How many lines of the records below contain the word "stop"? Answer with the number alone.

START Data listing

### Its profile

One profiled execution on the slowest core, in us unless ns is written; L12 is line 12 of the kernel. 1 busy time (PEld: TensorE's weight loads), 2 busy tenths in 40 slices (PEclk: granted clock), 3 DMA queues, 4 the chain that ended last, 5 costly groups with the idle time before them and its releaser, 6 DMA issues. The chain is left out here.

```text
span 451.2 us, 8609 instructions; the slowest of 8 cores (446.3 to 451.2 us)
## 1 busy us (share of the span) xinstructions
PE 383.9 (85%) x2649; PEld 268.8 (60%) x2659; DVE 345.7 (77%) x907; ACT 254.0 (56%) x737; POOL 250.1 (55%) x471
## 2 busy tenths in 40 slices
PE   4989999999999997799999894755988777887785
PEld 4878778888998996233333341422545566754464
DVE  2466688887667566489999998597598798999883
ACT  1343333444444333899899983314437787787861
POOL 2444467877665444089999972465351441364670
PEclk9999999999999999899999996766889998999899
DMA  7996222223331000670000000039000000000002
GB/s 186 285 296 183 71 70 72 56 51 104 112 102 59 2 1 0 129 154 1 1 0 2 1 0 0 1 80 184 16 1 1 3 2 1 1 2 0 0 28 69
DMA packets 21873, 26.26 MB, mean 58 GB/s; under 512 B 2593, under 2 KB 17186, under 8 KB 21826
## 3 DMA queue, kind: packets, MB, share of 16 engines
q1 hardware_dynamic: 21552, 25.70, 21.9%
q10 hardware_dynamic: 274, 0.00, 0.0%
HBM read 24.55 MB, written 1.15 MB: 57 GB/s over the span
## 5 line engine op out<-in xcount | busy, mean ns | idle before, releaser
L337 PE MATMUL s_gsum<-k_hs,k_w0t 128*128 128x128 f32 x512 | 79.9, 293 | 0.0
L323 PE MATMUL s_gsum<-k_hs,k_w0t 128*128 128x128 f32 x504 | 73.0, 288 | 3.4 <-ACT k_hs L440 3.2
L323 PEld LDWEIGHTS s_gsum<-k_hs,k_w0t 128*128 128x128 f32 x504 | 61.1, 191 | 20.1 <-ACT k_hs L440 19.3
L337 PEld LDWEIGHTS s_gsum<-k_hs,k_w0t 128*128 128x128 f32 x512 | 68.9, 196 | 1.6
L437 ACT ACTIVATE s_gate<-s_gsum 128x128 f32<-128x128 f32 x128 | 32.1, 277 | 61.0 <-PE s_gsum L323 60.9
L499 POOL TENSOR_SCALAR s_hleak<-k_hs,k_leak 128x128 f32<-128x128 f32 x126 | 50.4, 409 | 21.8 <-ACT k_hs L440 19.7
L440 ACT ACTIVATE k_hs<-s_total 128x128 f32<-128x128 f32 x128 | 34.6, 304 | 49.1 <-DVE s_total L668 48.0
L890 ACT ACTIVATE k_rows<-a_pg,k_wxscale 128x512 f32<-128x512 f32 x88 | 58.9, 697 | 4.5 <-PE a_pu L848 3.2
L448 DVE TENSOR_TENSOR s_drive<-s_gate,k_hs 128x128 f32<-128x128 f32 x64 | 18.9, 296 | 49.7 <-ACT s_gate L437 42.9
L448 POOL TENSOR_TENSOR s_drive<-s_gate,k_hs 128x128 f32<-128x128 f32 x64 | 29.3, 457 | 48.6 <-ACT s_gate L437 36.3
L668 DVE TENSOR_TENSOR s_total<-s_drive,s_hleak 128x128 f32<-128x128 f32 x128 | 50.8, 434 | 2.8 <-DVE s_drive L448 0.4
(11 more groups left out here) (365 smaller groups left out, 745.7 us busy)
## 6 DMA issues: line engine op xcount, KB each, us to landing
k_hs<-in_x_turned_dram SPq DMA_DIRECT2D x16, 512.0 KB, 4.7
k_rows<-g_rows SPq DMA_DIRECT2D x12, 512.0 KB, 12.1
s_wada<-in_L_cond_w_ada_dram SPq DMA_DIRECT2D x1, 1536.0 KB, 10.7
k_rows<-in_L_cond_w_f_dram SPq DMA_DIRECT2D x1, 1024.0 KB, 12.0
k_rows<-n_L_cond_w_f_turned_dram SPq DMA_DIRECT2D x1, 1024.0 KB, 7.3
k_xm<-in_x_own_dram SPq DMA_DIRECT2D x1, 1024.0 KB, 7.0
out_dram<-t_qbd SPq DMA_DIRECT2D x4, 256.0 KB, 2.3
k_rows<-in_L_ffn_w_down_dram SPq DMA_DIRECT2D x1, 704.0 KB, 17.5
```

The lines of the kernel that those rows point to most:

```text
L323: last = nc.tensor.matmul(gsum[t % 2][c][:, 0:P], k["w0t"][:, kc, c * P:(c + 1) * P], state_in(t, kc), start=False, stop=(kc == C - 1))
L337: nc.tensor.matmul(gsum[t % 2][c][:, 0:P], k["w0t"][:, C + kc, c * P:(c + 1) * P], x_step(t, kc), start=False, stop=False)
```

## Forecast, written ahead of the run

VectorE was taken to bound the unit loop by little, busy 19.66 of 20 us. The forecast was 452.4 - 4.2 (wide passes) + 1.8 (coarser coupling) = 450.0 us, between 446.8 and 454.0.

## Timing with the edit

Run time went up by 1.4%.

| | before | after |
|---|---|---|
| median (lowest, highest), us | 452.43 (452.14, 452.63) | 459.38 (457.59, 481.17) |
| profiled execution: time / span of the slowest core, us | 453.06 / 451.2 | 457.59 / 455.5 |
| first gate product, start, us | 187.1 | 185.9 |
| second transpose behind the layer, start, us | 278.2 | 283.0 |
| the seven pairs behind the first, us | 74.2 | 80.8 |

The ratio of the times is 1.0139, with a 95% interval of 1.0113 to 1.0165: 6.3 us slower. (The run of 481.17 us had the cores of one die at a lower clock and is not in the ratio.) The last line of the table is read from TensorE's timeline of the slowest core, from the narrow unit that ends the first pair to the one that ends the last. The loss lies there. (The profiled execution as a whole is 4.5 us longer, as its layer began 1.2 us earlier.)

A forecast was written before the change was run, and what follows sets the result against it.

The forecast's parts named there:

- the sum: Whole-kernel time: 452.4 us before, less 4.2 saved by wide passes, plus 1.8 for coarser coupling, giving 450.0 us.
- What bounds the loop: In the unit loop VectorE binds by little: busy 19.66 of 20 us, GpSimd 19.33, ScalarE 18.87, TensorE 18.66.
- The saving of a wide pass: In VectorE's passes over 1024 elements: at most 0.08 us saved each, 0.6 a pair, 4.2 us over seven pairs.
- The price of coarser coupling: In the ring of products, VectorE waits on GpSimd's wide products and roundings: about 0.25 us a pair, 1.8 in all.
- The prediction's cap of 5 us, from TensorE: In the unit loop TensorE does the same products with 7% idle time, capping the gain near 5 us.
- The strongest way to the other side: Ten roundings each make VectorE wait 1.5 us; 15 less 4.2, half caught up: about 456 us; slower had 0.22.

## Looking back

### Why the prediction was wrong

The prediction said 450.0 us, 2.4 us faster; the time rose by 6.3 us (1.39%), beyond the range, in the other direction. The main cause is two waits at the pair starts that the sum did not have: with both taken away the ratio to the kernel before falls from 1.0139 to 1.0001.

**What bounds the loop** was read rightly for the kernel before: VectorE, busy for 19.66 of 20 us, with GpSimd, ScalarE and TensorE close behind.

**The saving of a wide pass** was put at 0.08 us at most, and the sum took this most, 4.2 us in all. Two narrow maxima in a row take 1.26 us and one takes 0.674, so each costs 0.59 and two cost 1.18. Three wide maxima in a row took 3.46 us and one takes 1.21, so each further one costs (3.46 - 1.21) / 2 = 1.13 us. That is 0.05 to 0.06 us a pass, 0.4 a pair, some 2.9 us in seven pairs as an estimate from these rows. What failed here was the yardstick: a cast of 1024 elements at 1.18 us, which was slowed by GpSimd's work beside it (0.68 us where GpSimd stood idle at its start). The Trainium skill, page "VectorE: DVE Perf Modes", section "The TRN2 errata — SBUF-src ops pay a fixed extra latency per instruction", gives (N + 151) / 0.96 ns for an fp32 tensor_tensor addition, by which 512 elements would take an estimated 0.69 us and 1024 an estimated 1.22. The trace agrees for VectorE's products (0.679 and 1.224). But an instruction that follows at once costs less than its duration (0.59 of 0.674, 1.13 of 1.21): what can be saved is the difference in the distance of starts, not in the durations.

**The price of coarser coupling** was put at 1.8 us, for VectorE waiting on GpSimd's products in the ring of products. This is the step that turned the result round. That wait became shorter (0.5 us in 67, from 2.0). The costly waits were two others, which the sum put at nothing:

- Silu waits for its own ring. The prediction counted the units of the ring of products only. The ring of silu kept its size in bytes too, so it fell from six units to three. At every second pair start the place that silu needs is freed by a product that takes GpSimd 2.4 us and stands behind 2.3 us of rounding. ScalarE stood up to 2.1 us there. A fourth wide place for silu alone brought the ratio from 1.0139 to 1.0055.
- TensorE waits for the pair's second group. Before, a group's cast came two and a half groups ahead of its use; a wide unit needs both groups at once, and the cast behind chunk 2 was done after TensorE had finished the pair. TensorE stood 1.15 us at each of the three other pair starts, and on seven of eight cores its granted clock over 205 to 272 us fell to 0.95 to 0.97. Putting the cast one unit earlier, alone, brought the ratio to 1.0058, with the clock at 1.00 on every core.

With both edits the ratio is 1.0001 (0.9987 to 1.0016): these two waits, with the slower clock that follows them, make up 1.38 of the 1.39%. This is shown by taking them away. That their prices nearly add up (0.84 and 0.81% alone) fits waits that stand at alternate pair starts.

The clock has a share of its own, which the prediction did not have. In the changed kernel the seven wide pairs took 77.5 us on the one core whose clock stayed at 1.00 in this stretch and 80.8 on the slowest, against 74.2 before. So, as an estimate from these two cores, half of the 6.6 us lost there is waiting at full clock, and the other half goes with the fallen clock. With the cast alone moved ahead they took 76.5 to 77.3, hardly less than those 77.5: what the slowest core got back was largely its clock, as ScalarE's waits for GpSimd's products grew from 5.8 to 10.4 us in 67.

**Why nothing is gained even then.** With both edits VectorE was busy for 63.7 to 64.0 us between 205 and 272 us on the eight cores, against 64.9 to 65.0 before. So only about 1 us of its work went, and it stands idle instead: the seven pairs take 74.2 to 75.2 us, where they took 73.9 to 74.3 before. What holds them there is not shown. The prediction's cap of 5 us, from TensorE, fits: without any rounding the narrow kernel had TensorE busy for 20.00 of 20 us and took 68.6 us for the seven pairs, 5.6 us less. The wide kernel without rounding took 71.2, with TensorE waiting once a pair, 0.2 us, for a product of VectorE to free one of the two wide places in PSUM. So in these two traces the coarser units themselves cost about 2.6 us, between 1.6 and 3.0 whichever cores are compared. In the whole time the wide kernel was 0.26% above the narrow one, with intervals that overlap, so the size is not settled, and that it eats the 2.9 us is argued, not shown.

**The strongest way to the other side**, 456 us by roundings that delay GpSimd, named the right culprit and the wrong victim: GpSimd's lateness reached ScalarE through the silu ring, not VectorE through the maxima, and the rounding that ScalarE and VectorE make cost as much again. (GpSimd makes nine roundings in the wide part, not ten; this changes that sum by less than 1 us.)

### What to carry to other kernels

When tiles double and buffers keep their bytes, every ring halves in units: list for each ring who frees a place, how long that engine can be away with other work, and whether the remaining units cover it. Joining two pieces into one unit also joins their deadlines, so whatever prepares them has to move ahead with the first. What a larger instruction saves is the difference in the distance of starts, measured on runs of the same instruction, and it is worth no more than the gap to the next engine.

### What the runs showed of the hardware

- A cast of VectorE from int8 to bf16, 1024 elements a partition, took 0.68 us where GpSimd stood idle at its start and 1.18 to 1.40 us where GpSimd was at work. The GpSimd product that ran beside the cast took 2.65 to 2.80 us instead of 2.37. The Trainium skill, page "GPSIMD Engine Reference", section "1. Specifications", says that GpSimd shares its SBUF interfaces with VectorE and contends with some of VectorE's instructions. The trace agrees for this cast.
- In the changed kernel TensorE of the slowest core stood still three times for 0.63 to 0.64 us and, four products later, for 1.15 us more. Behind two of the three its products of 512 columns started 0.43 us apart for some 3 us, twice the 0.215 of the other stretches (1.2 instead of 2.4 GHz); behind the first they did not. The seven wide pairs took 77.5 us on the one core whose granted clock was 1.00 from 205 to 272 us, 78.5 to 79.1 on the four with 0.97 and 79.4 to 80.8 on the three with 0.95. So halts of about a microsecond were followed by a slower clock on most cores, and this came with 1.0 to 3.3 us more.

END Data listing

_Task answer_: 2